▸ **The problem**:
In the listing that follows, the range to quote begins at the line that has "2774.46 us |" and ends after the line that has "256.98 MB |"; quote it verbatim and add nothing.

** Material provided follows **

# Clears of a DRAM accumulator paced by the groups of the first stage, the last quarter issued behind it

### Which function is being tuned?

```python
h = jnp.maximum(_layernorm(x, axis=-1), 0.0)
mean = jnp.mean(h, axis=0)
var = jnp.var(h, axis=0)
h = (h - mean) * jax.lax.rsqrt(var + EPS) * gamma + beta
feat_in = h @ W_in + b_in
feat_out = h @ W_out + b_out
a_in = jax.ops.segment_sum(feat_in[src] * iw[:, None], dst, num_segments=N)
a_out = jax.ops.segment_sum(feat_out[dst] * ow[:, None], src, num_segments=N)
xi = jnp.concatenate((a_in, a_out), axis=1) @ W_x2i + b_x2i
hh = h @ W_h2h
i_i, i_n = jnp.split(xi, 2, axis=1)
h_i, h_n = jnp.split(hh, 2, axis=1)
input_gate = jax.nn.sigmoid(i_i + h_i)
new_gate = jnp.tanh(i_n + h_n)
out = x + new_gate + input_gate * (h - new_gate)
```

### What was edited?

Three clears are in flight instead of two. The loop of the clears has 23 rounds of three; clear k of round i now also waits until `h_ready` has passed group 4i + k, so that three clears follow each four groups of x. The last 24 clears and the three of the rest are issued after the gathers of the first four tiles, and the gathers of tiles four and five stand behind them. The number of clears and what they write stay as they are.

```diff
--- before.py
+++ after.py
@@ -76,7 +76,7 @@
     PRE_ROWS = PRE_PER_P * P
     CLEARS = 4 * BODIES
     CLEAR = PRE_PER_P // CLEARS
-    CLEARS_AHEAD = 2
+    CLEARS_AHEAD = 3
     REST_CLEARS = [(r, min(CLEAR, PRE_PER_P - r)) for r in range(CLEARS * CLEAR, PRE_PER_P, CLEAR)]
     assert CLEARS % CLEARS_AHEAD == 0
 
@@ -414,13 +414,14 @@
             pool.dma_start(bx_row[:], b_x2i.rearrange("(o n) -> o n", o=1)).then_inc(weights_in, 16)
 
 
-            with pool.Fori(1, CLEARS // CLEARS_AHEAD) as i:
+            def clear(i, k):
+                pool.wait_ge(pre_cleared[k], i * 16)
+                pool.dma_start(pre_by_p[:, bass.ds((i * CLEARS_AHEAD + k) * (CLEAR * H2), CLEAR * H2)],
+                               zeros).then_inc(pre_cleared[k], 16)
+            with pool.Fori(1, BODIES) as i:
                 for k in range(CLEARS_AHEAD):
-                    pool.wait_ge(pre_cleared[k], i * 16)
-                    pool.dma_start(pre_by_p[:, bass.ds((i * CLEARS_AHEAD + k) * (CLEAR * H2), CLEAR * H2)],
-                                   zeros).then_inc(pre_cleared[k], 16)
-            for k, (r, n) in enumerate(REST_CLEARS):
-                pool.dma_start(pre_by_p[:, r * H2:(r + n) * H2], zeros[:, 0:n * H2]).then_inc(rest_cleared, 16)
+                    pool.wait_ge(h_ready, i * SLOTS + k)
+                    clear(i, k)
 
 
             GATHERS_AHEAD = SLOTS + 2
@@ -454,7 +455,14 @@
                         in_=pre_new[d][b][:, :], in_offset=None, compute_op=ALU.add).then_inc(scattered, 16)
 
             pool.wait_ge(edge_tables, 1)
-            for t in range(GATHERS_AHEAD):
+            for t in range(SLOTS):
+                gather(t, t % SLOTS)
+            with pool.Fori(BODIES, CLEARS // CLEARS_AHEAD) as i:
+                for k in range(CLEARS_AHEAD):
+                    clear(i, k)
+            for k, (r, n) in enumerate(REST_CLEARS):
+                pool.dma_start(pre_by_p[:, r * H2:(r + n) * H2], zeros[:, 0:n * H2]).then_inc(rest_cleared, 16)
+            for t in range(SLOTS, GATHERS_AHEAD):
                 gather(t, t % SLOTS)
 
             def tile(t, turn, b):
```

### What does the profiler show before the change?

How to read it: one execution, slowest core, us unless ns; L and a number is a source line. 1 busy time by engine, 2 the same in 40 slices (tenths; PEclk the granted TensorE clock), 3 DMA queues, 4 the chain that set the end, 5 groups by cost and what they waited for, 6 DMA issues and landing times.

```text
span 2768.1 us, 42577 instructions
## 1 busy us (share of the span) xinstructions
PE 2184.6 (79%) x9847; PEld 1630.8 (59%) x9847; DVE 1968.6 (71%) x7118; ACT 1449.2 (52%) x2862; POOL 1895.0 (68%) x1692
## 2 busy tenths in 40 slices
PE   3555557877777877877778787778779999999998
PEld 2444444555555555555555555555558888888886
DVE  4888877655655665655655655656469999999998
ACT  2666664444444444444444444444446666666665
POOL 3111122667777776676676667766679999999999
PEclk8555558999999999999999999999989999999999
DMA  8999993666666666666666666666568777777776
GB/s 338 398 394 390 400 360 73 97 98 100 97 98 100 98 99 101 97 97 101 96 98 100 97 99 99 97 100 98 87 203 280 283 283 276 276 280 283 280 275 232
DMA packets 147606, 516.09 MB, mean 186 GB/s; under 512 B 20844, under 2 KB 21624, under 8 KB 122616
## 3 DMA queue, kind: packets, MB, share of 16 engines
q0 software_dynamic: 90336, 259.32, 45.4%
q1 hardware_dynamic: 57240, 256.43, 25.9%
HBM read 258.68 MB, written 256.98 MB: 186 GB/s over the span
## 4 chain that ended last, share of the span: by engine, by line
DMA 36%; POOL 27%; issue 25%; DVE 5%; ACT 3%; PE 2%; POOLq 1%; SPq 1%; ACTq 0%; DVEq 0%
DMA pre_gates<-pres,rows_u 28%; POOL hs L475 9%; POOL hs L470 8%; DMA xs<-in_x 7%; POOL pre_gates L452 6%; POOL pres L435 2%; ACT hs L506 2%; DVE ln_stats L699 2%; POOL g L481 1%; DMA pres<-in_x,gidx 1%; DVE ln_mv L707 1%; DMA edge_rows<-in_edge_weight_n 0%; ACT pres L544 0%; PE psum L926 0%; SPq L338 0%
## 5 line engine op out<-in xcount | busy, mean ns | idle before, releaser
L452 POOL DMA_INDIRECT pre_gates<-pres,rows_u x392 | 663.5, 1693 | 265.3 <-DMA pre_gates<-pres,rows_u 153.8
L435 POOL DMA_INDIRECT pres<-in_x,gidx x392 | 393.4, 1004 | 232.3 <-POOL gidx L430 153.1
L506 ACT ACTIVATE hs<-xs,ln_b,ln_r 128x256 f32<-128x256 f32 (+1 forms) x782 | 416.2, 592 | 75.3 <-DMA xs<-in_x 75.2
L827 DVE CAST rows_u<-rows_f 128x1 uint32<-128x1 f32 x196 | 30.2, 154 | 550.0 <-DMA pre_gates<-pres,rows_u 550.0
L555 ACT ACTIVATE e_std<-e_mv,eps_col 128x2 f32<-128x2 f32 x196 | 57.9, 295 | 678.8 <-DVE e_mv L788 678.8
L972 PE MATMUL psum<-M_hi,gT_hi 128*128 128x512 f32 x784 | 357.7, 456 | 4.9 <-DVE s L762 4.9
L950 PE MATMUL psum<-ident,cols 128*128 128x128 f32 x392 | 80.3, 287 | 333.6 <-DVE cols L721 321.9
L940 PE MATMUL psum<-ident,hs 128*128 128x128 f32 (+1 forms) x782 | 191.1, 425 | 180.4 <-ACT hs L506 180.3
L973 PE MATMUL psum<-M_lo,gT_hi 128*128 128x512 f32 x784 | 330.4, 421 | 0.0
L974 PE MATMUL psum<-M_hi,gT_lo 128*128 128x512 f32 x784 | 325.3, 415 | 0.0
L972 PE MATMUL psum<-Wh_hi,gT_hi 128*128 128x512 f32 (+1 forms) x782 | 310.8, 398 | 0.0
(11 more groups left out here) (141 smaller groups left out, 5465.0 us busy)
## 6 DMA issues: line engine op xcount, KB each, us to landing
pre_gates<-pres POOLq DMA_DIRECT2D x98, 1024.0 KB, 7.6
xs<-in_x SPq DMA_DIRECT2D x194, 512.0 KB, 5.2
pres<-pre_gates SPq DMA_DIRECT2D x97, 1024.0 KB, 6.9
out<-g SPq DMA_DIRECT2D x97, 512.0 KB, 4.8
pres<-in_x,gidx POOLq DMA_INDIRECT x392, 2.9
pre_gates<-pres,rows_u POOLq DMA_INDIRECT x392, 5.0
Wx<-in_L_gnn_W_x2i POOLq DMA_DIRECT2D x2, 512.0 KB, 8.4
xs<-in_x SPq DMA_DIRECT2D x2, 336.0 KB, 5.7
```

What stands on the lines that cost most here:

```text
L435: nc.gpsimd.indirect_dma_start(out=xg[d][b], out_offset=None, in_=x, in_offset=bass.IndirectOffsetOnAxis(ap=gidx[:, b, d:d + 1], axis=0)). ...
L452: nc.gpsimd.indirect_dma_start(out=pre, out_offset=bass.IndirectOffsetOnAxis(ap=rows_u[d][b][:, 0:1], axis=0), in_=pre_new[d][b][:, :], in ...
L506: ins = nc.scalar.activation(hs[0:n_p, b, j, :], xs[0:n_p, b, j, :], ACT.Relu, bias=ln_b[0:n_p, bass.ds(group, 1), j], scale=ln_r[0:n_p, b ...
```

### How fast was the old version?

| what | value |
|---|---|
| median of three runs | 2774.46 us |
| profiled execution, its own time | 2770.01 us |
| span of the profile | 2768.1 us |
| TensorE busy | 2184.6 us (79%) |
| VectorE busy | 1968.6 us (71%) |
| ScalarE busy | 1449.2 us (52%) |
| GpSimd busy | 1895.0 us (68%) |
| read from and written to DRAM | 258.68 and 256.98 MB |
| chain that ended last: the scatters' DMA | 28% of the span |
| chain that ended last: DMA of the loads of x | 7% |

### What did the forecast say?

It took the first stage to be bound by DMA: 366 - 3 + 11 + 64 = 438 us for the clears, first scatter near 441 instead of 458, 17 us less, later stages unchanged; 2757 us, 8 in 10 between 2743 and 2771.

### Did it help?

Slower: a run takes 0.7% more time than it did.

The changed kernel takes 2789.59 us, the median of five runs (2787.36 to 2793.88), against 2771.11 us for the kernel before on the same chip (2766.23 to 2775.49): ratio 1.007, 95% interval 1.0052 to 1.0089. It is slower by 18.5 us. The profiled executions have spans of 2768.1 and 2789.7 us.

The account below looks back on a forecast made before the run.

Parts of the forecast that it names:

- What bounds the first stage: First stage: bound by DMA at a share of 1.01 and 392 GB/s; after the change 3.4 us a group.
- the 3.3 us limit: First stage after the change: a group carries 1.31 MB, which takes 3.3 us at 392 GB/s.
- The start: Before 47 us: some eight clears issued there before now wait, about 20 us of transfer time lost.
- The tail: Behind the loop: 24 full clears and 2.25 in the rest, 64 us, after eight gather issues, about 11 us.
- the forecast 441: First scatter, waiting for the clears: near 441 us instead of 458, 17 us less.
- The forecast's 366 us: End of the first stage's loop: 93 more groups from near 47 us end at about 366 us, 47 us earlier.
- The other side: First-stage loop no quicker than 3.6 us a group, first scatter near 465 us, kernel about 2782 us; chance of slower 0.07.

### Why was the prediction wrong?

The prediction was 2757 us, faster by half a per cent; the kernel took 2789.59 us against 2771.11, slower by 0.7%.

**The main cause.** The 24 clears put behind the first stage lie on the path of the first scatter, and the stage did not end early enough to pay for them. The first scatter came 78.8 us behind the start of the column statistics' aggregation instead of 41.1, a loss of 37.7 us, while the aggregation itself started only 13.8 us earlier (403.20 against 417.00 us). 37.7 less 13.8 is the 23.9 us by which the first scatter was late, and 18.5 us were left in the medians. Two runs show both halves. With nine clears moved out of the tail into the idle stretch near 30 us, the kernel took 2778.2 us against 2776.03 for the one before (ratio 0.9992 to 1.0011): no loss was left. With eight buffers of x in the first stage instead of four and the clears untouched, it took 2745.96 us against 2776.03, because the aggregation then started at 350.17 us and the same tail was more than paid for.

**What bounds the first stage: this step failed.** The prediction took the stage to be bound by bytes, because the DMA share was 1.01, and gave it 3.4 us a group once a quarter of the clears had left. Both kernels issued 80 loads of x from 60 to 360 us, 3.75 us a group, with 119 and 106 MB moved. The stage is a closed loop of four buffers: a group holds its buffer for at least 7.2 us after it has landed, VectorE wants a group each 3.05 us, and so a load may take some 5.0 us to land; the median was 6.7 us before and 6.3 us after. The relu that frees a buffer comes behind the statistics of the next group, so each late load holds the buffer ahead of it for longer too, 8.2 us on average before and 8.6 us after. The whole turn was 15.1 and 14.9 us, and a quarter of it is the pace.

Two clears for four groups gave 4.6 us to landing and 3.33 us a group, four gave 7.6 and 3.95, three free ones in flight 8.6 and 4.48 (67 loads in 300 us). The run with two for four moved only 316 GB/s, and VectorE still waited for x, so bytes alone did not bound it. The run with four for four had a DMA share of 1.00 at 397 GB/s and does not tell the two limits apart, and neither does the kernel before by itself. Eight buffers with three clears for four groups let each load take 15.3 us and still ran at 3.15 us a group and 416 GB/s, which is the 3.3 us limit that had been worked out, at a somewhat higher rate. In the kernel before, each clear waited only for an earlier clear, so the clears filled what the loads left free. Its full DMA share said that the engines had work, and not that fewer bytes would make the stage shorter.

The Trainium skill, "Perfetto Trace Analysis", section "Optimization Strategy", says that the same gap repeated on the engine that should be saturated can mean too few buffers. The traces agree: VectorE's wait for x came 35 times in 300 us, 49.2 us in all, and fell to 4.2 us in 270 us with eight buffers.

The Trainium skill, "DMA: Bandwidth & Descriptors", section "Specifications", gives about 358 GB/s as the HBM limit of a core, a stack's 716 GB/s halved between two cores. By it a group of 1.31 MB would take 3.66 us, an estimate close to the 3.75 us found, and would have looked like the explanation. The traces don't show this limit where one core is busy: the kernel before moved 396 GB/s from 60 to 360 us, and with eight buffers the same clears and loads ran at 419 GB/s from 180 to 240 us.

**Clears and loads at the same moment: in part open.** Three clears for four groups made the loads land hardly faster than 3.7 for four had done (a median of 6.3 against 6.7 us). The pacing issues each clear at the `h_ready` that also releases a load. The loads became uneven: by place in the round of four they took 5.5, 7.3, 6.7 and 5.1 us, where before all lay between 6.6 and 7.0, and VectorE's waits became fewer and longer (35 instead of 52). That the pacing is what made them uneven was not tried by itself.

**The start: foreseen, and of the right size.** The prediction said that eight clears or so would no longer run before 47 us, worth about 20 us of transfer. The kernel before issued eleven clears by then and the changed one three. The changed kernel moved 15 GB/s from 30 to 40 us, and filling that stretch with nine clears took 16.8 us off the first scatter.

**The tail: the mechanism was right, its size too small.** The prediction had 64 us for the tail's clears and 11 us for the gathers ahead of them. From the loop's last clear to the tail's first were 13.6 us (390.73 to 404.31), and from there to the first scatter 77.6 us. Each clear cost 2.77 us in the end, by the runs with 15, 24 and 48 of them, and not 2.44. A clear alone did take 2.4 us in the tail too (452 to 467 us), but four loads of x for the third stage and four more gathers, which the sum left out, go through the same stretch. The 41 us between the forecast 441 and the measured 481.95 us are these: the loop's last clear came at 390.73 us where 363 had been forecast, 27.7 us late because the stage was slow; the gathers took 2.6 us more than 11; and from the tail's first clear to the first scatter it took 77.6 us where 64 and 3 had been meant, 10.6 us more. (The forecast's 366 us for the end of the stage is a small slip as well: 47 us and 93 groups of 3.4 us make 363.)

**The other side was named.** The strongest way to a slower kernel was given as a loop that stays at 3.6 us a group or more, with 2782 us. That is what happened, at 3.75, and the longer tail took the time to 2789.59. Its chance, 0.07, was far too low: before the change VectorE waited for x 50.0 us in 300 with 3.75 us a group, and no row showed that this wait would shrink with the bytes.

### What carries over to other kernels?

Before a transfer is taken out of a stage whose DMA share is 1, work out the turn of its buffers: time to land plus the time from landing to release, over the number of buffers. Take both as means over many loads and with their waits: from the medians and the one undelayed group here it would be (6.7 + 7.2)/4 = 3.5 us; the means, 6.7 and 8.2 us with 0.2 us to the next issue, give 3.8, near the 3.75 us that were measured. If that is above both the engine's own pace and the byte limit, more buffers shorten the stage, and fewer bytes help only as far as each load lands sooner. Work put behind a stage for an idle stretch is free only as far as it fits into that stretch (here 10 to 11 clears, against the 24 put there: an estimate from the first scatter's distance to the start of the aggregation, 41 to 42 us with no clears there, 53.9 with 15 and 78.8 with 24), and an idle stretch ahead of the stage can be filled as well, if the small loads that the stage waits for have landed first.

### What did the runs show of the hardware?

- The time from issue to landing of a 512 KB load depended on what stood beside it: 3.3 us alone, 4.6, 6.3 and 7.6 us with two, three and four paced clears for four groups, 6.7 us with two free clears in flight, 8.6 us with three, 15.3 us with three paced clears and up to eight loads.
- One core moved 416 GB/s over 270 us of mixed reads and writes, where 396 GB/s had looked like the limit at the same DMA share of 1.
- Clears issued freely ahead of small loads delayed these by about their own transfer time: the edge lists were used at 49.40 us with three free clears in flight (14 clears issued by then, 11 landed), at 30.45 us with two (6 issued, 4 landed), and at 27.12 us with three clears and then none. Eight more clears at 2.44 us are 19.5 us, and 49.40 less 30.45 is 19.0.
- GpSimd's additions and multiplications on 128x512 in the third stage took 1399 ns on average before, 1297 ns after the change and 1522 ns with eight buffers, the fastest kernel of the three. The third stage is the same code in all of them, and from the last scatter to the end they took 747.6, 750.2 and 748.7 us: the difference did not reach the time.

** End of Material provided **

▸ **Problem solution**:
| median of three runs | 2774.46 us |
| profiled execution, its own time | 2770.01 us |
| span of the profile | 2768.1 us |
| TensorE busy | 2184.6 us (79%) |
| VectorE busy | 1968.6 us (71%) |
| ScalarE busy | 1449.2 us (52%) |
| GpSimd busy | 1895.0 us (68%) |
| read from and written to DRAM | 258.68 and 256.98 MB |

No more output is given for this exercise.